I can't run kubectl commands. Also, I changed the endpoint access setting from public to private on my Amazon Elastic Kubernetes Service (Amazon EKS) cluster. Now, my cluster is stuck in the Failed state.
Resolution
Note: To set up access to the Kubernetes API server endpoint, see Modifying cluster endpoint access.
Troubleshoot kubectl command errors on a new or existing cluster
Confirm that your kubeconfig file connects to your cluster
Complete the following steps:
-
Confirm that you used the correct kubeconfig file to connect with your cluster. For more information, see Organizing cluster access using kubeconfig files on the Kubernetes website.
-
Run the following command to list the cluster contexts in your kubeconfig file:
kubectl config view -o jsonpath='{"Cluster name\tServer\n"}{range .clusters[*]}{.name}{"\t"}{.cluster.server}{"\n"}{end}'
Example output:
Cluster name Server "example-cluster-name" https://"example-cluster-endpoint".eks.amazonaws.com
-
Verify that the cluster names and endpoints in your kubeconfig file are correct. If a cluster’s name or endpoint is incorrect, then run the following command to update your cluster’s context in the kubeconfig file:
aws eks update-kubeconfig --name example-cluster-name --region example-region
Note: Replace example-cluster-name with the name of the cluster that you're updating and example-region with your AWS Region.
-
On your device, run the following telnet command on port 443 to check the API server endpoint connectivity:
telnet example-server-endpoint 443
Note: Replace example-server-endpoint with your API server endpoint.
In the following example output, port 433 can connect with server endpoint D8DC9092A7985668FF67C3D1C789A9F5.gr7.us-east-2.eks.amazonaws.com:
$ echo exit | telnet D8DC9092A7985668FF67C3D1C789A9F5.gr7.us-east-2.eks.amazonaws.com 443
Trying 18.224.160.210...
Connected to D8DC9092A7985668FF67C3D1C789A9F5.gr7.us-east-2.eks.amazonaws.com.
Escape character is '^]'.
Connection closed by foreign host.
If your device can't connect to the API server endpoint through port 433, then complete the resolution steps in the following sections.
Check the DNS resolver
Run the following command from the same device where the kubectl commands failed:
nslookup example-server-endpoint
Note: Replace example-server-endpoint with your API server endpoint.
Check whether you restricted public access to the API server endpoint
Take one of the following actions based on your requirements:
- If you restricted public API server endpoint access with CIDR blocks, then verify that your client machine's IP address falls within the allowed CIDR ranges.
- If you require access from outside your Amazon Virtual Private Cloud (Amazon VPC), then use a public endpoint with CIDR restrictions.
Make sure that your API server endpoint's access combination meets your access requirements.
Note: It's a best practice to set your API server endpoint to private and configure AWS VPN for external access. For more information, see Accessing a private only API server.

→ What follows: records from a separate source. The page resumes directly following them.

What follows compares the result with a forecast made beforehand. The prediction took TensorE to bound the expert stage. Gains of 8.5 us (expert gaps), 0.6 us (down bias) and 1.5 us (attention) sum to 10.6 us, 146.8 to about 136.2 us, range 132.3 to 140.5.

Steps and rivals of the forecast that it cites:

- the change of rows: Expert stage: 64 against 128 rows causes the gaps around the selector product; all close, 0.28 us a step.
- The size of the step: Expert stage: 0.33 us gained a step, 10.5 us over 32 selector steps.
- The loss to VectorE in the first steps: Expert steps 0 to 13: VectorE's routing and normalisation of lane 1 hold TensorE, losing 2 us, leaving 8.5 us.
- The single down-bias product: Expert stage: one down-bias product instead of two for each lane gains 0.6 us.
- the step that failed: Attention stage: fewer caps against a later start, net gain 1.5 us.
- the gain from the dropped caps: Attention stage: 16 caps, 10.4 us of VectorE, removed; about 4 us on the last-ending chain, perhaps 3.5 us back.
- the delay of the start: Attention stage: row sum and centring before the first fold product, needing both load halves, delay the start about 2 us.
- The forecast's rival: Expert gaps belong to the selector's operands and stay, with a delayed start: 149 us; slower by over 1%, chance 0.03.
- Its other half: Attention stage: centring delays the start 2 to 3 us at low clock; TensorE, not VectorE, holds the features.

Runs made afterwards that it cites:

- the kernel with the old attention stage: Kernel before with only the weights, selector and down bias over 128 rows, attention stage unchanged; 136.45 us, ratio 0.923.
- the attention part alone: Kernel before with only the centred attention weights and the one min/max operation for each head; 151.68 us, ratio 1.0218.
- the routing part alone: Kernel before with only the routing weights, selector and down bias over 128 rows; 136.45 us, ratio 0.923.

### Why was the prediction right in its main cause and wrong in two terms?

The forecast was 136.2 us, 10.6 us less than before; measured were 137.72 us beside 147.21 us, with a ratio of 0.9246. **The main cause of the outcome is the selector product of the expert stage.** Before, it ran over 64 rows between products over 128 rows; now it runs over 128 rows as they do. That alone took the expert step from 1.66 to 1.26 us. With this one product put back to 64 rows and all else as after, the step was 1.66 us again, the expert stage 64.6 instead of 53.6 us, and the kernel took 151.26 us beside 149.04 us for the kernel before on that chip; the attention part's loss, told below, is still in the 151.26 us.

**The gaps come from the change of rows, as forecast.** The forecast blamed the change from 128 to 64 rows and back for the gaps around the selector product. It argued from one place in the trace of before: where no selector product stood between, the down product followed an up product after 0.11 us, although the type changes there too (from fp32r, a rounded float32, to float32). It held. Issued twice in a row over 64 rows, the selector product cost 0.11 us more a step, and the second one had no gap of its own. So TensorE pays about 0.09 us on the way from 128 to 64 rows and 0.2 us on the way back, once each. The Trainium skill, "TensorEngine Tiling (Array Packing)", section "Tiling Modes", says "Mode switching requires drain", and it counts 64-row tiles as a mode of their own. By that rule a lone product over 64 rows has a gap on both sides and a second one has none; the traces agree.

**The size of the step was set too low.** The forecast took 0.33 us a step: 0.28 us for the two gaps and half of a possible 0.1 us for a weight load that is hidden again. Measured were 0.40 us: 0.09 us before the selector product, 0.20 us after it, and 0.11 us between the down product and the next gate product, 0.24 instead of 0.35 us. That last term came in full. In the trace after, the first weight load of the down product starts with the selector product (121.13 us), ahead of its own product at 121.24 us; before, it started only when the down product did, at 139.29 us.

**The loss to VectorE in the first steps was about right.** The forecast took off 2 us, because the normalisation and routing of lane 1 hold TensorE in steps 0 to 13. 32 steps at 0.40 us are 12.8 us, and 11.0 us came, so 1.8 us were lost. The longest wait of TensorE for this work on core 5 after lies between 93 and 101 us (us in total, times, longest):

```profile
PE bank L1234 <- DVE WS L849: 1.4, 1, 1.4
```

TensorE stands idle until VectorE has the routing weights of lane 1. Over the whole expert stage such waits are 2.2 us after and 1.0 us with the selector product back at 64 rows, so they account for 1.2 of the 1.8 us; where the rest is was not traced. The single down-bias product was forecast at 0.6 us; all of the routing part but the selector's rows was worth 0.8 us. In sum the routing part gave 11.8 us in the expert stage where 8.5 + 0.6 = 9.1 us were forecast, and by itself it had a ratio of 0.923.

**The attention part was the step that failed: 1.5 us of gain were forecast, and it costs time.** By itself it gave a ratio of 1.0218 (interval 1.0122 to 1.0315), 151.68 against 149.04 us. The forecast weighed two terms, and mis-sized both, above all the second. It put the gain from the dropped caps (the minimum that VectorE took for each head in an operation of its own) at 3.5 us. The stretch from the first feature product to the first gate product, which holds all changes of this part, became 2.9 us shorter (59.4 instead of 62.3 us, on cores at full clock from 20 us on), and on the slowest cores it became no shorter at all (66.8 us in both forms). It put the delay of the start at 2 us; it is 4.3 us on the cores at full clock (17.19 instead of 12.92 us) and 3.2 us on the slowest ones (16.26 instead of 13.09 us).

Troubleshoot kubectl command errors on a cluster after the endpoint access changes from public to private
Take the following actions:
- Confirm that you use a bastion host or connected networks to access the Amazon EKS API endpoint. Connected networks include peered VPCs, AWS Direct Connect, and VPNs.
Note: In private access mode, you can access the Amazon EKS API endpoint only from inside the cluster's VPC or connected networks.
- Check whether security groups or network access control lists (network ACLs) block requests to the Kubernetes API server.
Note: If you use a peered VPC, then confirm that the control plane security groups allow access from the peered VPC on port 443.
Troubleshoot a cluster that's stuck in the Failed state when you can't change the endpoint access setting from public to private
If there's a permissions issue with AWS Identity and Access Management (IAM), then your cluster enters the Failed state.
Confirm that the IAM role that you use is authorized to perform the AssociateVPCWithHostedZone action.
If the action isn't blocked, then check whether the your AWS account has AWS Organizations service control policies (SCPs) that block the API calls. Verify that no implicit or explicit denies block your IAM user's permissions at the organizational or account level. Deny statements block permissions even when the account administrator attaches the AdministratorAccess IAM policy with */* permissions to the user. AWS Organizations SCPs override the permissions for IAM entities.